University of Applied Sciences

Minsk Theological Academy (Минская духовная академия имени святителя Кирилла Туровского, Мінская духоўная акадэмія імя свяціцеля Кірылы Тураўскага) is a university of Applied Sciences of the Belarusian Exarchate of the Russian Orthodox Church. It was named after Saint Kirill of Turov. Geographically located within the Church of the Assumption in Žyrovičy (also Zhyrovichy), Slonim District, Grodno Voblast.

The Academy is a private educational institution. Its training programs comply with the standards and regulations set by the Education Committee of the Holy Synod of the Russian Orthodox Church. The standard duration of study at the Academy is three years.
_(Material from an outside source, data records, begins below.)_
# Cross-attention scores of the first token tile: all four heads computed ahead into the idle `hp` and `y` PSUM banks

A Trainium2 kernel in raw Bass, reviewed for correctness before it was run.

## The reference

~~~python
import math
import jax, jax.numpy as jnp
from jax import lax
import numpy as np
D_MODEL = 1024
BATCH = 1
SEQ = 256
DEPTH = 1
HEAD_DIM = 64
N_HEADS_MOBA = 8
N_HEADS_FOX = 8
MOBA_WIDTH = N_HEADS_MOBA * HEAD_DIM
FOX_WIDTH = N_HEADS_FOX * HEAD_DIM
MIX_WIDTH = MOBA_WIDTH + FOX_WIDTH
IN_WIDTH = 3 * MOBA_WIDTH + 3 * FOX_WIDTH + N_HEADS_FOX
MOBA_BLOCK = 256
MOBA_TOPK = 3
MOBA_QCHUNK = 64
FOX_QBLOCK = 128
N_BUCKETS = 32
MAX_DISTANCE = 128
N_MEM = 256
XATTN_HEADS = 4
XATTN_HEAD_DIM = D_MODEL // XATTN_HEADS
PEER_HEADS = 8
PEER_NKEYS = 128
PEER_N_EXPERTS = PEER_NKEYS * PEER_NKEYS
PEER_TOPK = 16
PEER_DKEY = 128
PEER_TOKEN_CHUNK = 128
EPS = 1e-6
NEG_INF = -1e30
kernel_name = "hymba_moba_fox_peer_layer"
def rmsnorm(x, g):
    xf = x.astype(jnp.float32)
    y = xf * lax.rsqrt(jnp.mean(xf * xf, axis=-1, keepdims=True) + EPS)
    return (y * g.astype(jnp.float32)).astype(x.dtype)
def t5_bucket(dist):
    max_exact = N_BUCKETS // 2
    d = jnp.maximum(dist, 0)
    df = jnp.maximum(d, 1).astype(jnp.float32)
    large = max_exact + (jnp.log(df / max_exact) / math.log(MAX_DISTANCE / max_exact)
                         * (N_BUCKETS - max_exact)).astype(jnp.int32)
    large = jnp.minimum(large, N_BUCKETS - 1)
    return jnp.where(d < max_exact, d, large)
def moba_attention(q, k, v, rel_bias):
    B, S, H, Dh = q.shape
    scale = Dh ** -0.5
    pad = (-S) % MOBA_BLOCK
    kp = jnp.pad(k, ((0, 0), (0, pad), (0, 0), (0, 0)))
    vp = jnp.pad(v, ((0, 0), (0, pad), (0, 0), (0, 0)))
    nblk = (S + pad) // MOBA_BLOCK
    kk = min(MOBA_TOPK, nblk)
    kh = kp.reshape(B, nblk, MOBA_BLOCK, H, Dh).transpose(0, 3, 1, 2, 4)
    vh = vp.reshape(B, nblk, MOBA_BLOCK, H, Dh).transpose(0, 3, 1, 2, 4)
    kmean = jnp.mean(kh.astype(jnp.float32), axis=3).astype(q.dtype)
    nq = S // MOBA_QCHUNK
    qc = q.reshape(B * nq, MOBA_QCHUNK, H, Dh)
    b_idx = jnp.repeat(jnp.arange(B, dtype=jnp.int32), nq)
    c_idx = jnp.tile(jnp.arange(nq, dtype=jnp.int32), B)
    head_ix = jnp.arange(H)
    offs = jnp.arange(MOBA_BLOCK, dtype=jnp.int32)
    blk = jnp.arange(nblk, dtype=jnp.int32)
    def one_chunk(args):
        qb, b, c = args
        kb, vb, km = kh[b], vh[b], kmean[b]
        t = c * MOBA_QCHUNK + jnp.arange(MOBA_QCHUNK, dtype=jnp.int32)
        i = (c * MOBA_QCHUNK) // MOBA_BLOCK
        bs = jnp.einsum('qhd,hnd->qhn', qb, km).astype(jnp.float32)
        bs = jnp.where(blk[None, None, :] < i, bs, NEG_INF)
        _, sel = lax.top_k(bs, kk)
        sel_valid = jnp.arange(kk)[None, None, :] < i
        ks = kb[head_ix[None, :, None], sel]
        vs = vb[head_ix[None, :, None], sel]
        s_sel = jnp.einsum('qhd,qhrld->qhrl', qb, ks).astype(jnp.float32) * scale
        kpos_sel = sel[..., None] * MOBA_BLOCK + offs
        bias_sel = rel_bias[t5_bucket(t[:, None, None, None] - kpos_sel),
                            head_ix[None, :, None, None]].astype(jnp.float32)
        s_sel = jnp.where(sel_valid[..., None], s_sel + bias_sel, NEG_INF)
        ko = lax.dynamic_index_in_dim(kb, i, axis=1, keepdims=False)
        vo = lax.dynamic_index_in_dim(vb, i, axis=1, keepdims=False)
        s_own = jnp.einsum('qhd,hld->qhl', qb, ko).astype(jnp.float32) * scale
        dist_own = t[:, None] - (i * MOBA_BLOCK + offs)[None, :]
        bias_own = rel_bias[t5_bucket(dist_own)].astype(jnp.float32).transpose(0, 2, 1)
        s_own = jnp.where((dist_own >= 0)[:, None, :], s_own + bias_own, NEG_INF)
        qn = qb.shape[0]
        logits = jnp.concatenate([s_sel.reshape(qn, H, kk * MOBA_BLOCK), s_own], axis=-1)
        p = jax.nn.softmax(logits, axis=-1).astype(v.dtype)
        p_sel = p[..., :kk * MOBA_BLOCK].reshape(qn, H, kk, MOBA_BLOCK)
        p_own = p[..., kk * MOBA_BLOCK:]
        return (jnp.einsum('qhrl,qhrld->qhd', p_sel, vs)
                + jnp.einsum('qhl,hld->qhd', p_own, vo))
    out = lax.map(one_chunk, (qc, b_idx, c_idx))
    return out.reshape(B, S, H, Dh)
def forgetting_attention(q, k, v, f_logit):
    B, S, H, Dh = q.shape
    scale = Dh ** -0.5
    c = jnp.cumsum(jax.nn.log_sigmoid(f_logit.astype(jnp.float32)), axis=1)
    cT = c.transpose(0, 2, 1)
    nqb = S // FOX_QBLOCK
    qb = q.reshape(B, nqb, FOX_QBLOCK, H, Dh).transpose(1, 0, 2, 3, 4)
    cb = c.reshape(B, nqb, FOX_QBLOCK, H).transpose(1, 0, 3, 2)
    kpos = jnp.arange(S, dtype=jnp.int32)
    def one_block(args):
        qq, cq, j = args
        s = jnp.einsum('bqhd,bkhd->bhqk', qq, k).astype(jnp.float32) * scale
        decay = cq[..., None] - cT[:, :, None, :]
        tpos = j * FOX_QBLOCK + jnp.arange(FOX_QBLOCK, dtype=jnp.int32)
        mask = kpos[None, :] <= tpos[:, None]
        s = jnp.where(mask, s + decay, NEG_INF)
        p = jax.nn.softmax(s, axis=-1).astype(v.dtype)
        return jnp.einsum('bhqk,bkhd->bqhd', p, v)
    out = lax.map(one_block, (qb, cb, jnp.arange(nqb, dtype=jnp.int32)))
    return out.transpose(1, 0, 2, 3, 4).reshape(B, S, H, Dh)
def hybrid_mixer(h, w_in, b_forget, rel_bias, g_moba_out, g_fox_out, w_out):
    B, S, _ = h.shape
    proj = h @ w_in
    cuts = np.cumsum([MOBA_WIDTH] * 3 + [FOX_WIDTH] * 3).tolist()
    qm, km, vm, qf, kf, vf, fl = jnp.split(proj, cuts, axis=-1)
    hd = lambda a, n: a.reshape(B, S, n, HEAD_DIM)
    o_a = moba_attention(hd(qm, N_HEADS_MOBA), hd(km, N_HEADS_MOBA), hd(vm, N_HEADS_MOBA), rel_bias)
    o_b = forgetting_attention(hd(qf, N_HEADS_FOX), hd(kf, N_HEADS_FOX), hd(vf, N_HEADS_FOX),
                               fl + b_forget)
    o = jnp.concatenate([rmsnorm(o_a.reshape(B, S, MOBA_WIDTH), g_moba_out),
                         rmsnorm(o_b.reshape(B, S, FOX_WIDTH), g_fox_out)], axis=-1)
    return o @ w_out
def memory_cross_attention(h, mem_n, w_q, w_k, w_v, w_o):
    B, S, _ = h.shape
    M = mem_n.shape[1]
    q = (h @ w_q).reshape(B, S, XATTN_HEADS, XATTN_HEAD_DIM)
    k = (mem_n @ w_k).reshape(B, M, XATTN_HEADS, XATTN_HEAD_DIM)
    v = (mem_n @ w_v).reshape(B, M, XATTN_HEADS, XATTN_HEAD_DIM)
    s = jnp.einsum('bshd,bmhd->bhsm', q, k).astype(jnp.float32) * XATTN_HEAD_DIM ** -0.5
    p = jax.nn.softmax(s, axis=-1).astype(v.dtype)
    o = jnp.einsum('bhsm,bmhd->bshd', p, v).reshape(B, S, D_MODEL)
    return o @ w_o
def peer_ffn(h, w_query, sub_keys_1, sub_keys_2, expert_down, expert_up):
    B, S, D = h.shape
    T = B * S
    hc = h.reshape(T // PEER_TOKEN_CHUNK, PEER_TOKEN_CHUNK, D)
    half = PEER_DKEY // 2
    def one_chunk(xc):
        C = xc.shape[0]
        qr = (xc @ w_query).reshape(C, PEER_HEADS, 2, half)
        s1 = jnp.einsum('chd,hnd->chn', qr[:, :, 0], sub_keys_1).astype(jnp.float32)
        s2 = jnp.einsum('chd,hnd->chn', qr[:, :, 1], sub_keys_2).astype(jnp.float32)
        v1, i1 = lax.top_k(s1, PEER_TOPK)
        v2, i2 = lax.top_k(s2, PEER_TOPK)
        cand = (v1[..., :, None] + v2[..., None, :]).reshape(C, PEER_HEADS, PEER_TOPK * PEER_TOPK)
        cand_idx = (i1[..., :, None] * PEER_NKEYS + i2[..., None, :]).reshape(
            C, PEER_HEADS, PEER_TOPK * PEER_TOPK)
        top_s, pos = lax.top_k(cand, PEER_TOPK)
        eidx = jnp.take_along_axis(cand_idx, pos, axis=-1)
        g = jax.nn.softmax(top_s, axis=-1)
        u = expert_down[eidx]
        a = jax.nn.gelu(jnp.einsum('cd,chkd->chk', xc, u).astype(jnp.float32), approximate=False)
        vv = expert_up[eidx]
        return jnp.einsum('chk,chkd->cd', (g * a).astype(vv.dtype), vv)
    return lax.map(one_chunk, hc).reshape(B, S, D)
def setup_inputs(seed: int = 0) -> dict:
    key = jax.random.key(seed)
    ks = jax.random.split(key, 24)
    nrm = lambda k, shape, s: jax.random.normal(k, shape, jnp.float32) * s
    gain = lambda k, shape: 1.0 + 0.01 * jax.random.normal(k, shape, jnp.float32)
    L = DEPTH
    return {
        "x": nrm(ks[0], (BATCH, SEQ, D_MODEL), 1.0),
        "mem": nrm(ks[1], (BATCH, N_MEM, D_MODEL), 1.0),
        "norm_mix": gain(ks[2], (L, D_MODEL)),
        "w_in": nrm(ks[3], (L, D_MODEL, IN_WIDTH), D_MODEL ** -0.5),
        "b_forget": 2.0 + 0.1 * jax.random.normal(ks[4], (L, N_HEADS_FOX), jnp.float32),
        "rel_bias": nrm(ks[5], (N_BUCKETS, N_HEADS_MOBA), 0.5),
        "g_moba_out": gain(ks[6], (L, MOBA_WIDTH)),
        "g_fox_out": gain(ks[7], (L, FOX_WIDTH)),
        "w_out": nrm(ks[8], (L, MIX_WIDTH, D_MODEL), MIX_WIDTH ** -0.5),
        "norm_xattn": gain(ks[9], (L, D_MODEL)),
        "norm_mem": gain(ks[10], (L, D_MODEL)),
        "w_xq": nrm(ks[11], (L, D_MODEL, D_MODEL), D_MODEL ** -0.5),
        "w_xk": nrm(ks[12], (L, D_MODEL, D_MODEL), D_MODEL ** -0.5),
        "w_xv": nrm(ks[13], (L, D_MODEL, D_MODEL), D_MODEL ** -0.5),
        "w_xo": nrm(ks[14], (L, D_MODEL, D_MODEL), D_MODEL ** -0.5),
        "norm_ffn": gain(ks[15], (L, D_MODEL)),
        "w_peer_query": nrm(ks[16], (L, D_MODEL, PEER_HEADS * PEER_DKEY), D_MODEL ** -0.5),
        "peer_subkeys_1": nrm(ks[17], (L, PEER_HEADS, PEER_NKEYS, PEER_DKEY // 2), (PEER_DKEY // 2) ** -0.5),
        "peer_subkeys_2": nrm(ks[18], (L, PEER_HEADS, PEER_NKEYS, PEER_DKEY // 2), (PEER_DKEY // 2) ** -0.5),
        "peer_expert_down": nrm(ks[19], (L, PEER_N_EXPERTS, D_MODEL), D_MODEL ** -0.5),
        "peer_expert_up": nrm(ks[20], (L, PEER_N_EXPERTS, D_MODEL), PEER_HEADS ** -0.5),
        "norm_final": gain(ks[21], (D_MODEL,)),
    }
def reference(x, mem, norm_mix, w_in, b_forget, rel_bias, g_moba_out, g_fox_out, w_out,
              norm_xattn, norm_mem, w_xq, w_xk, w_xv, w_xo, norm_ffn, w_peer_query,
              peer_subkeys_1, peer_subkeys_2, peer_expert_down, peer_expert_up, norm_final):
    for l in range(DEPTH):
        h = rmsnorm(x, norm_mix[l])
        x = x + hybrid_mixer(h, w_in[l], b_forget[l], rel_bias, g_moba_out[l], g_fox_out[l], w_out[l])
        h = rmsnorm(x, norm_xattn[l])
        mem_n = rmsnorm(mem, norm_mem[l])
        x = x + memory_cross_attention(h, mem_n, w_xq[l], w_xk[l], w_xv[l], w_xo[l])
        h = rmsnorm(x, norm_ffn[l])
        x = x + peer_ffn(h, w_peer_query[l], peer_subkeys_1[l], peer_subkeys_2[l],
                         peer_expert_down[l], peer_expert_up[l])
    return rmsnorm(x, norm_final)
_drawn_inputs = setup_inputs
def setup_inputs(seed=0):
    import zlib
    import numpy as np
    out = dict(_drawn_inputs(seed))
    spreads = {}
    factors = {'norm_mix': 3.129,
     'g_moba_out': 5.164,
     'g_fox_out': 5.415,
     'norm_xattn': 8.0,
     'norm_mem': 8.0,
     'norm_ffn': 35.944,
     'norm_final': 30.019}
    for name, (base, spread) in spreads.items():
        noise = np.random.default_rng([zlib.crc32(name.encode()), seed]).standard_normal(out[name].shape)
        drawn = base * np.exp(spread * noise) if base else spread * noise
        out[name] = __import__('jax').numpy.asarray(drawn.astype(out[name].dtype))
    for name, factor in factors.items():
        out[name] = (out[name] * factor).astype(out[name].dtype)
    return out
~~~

In the future, there are plans to relocate the Academy to Minsk.

==History==
In 1996, the Holy Synod of the Russian Orthodox Church, having heard the report of Metropolitan of Minsk and Slutsk, Patriarchal Exarch of all Belarus Philaret (Vakhromeyev), on the meeting of the Synod of the Belarusian Exarchate of 3 February 1996 (№ 34), "blessed the start of the Minsk Theological Academy". The first issue of the Minsk Theological Academy took place in September 1999.

From 1996 to 2015, the Academy was based in Zhyrovichy Monastery.